Stored data
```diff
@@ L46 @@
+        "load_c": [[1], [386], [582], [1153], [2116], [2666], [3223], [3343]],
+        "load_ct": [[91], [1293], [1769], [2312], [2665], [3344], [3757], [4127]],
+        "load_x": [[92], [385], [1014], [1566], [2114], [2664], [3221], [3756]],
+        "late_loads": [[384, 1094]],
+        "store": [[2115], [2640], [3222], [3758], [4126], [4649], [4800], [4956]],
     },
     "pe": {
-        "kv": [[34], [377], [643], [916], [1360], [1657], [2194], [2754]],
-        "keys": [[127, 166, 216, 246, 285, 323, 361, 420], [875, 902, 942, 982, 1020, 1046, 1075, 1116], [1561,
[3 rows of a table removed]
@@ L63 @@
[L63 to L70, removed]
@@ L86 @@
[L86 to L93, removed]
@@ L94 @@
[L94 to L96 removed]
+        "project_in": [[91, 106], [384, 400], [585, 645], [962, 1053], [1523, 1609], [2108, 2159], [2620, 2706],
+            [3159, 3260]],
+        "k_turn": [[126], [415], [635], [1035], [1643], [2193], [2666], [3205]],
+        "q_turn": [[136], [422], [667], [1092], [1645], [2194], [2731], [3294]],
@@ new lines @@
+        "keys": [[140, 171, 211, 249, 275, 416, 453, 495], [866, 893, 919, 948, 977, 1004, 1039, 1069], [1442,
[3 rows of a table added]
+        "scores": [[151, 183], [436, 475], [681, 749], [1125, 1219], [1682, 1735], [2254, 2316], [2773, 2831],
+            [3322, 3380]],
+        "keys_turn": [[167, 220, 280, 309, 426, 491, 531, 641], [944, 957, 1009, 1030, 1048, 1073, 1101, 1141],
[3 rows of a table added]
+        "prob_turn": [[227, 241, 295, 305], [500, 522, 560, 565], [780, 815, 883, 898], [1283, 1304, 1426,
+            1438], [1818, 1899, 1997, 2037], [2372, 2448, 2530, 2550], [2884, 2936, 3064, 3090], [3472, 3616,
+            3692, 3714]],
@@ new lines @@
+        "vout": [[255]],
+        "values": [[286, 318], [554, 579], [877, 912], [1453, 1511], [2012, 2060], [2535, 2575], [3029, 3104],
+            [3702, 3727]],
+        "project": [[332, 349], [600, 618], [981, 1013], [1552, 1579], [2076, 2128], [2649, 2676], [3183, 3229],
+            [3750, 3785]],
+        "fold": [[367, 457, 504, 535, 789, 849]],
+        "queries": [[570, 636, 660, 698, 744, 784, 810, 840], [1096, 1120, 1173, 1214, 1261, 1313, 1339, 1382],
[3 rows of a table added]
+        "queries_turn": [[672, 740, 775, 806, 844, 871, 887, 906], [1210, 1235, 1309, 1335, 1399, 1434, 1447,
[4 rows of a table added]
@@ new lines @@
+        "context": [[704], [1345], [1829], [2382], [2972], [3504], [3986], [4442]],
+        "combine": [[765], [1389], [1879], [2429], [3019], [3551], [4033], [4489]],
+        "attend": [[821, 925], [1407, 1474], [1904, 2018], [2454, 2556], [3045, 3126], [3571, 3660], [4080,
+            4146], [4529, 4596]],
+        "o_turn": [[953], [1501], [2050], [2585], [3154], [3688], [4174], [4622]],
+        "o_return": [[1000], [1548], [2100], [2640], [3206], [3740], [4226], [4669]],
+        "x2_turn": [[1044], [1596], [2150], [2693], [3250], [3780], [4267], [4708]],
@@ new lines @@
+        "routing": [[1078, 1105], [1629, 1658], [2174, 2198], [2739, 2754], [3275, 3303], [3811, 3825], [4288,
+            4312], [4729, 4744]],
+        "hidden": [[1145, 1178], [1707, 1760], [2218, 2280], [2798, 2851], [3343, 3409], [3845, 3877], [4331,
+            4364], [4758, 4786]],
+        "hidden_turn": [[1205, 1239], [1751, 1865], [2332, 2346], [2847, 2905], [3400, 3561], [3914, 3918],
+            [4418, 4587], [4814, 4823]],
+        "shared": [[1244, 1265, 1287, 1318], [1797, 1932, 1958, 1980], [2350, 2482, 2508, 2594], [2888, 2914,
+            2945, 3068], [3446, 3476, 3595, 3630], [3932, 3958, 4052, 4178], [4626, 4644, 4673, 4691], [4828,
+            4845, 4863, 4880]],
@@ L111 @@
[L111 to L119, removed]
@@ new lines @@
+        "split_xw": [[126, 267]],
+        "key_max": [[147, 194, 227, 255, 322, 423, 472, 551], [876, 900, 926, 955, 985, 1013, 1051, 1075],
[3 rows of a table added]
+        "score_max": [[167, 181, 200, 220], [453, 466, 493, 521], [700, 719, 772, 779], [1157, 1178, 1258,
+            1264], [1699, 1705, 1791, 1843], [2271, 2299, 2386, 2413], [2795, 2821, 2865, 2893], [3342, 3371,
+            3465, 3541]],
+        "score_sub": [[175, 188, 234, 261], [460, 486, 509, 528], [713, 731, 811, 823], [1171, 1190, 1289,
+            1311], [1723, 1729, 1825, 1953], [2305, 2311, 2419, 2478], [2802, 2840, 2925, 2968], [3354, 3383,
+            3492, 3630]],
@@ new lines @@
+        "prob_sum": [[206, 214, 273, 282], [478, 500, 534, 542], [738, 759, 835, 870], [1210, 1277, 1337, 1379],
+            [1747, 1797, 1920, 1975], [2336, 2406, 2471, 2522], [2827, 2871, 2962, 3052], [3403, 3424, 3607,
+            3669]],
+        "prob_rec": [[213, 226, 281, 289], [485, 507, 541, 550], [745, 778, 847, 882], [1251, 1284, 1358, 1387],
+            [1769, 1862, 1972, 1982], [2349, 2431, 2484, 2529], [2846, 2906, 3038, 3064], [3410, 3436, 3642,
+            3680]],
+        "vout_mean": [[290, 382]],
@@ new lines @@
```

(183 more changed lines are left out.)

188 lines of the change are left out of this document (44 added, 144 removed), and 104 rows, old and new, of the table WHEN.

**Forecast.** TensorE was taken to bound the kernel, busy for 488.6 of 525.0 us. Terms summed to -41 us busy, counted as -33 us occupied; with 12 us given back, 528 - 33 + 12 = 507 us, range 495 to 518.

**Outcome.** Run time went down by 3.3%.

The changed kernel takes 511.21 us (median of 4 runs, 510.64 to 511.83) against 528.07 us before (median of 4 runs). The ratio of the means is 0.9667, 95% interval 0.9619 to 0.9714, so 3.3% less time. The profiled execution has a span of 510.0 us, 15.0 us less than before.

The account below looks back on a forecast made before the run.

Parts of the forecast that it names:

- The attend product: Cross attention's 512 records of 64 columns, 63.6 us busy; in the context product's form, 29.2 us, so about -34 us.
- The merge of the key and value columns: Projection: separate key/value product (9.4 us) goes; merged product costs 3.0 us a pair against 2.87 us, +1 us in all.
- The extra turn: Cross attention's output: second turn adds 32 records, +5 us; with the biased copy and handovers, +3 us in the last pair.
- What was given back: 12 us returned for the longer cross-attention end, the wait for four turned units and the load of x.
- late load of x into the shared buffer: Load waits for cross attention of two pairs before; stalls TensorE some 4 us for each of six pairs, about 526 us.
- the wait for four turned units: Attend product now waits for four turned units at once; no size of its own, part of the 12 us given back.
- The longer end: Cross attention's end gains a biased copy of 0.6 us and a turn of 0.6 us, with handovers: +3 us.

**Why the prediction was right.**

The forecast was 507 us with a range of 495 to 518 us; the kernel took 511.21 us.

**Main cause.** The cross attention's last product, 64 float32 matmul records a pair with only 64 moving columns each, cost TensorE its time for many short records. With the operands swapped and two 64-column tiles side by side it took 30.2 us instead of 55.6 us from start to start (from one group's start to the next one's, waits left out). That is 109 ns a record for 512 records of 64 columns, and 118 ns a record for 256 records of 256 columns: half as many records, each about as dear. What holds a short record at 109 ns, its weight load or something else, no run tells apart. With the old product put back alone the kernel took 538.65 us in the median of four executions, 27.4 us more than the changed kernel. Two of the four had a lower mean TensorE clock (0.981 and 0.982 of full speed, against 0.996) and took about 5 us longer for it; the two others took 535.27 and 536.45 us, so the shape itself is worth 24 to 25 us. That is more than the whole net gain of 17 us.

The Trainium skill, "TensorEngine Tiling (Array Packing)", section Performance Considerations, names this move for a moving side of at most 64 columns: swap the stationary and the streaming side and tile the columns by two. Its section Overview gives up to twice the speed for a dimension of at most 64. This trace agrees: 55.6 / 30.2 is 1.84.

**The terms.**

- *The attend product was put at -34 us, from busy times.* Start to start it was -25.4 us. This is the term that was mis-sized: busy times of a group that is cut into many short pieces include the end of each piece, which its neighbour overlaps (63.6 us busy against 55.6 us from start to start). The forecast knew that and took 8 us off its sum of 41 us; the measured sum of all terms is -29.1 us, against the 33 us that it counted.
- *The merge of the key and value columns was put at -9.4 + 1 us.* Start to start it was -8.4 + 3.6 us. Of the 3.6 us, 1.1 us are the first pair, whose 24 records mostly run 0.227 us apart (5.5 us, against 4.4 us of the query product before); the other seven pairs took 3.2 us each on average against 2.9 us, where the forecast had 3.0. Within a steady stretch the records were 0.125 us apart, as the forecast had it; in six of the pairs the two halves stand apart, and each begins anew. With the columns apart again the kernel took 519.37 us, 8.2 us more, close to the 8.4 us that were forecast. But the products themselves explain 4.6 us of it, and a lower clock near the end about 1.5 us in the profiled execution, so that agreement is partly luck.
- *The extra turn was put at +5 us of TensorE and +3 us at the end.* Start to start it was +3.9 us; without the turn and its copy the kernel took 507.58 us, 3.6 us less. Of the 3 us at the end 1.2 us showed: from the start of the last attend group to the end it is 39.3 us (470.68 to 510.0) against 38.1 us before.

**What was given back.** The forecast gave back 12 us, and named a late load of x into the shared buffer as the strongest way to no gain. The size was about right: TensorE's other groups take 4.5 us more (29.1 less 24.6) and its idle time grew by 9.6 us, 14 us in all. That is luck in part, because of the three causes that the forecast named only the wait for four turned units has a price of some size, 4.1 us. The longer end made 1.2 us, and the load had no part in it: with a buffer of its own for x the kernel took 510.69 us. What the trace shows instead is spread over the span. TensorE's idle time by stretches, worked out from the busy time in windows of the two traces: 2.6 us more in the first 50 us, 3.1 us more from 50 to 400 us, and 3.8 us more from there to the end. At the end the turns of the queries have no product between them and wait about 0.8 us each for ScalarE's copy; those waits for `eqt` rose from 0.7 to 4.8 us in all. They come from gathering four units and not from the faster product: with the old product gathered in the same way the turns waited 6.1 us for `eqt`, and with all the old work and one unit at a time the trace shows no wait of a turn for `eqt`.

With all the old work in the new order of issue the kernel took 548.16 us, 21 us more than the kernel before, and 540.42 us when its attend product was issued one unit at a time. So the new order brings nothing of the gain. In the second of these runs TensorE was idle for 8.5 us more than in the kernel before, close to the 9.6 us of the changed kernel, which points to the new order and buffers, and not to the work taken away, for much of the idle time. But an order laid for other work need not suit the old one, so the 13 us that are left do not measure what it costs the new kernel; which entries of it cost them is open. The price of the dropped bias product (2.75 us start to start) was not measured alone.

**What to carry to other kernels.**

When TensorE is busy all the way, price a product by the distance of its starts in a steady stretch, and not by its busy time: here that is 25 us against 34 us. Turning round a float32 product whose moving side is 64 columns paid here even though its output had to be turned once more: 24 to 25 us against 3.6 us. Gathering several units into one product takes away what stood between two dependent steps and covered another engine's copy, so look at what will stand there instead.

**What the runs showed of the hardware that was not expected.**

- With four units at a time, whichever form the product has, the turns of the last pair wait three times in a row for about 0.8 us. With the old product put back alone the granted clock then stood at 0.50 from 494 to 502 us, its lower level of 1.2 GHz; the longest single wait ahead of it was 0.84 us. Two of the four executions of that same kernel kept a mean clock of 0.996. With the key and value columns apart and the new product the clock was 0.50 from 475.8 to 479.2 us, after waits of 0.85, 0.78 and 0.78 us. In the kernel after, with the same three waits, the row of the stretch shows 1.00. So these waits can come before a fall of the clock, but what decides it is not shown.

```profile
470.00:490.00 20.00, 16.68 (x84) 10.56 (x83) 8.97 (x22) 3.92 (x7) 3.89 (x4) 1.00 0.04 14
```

**Instructions to follow:** For this exercise, please output exactly the lines above starting at the line with "(183 more changed lines are left out.)" and ending at the line with "- What was given", ends included.

**Exercise solution:**
(183 more changed lines are left out.)

188 lines of the change are left out of this document (44 added, 144 removed), and 104 rows, old and new, of the table WHEN.

**Forecast.** TensorE was taken to bound the kernel, busy for 488.6 of 525.0 us. Terms summed to -41 us busy, counted as -33 us occupied; with 12 us given back, 528 - 33 + 12 = 507 us, range 495 to 518.

**Outcome.** Run time went down by 3.3%.

The changed kernel takes 511.21 us (median of 4 runs, 510.64 to 511.83) against 528.07 us before (median of 4 runs). The ratio of the means is 0.9667, 95% interval 0.9619 to 0.9714, so 3.3% less time. The profiled execution has a span of 510.0 us, 15.0 us less than before.

The account below looks back on a forecast made before the run.

Parts of the forecast that it names:

- The attend product: Cross attention's 512 records of 64 columns, 63.6 us busy; in the context product's form, 29.2 us, so about -34 us.
- The merge of the key and value columns: Projection: separate key/value product (9.4 us) goes; merged product costs 3.0 us a pair against 2.87 us, +1 us in all.
- The extra turn: Cross attention's output: second turn adds 32 records, +5 us; with the biased copy and handovers, +3 us in the last pair.
- What was given back: 12 us returned for the longer cross-attention end, the wait for four turned units and the load of x.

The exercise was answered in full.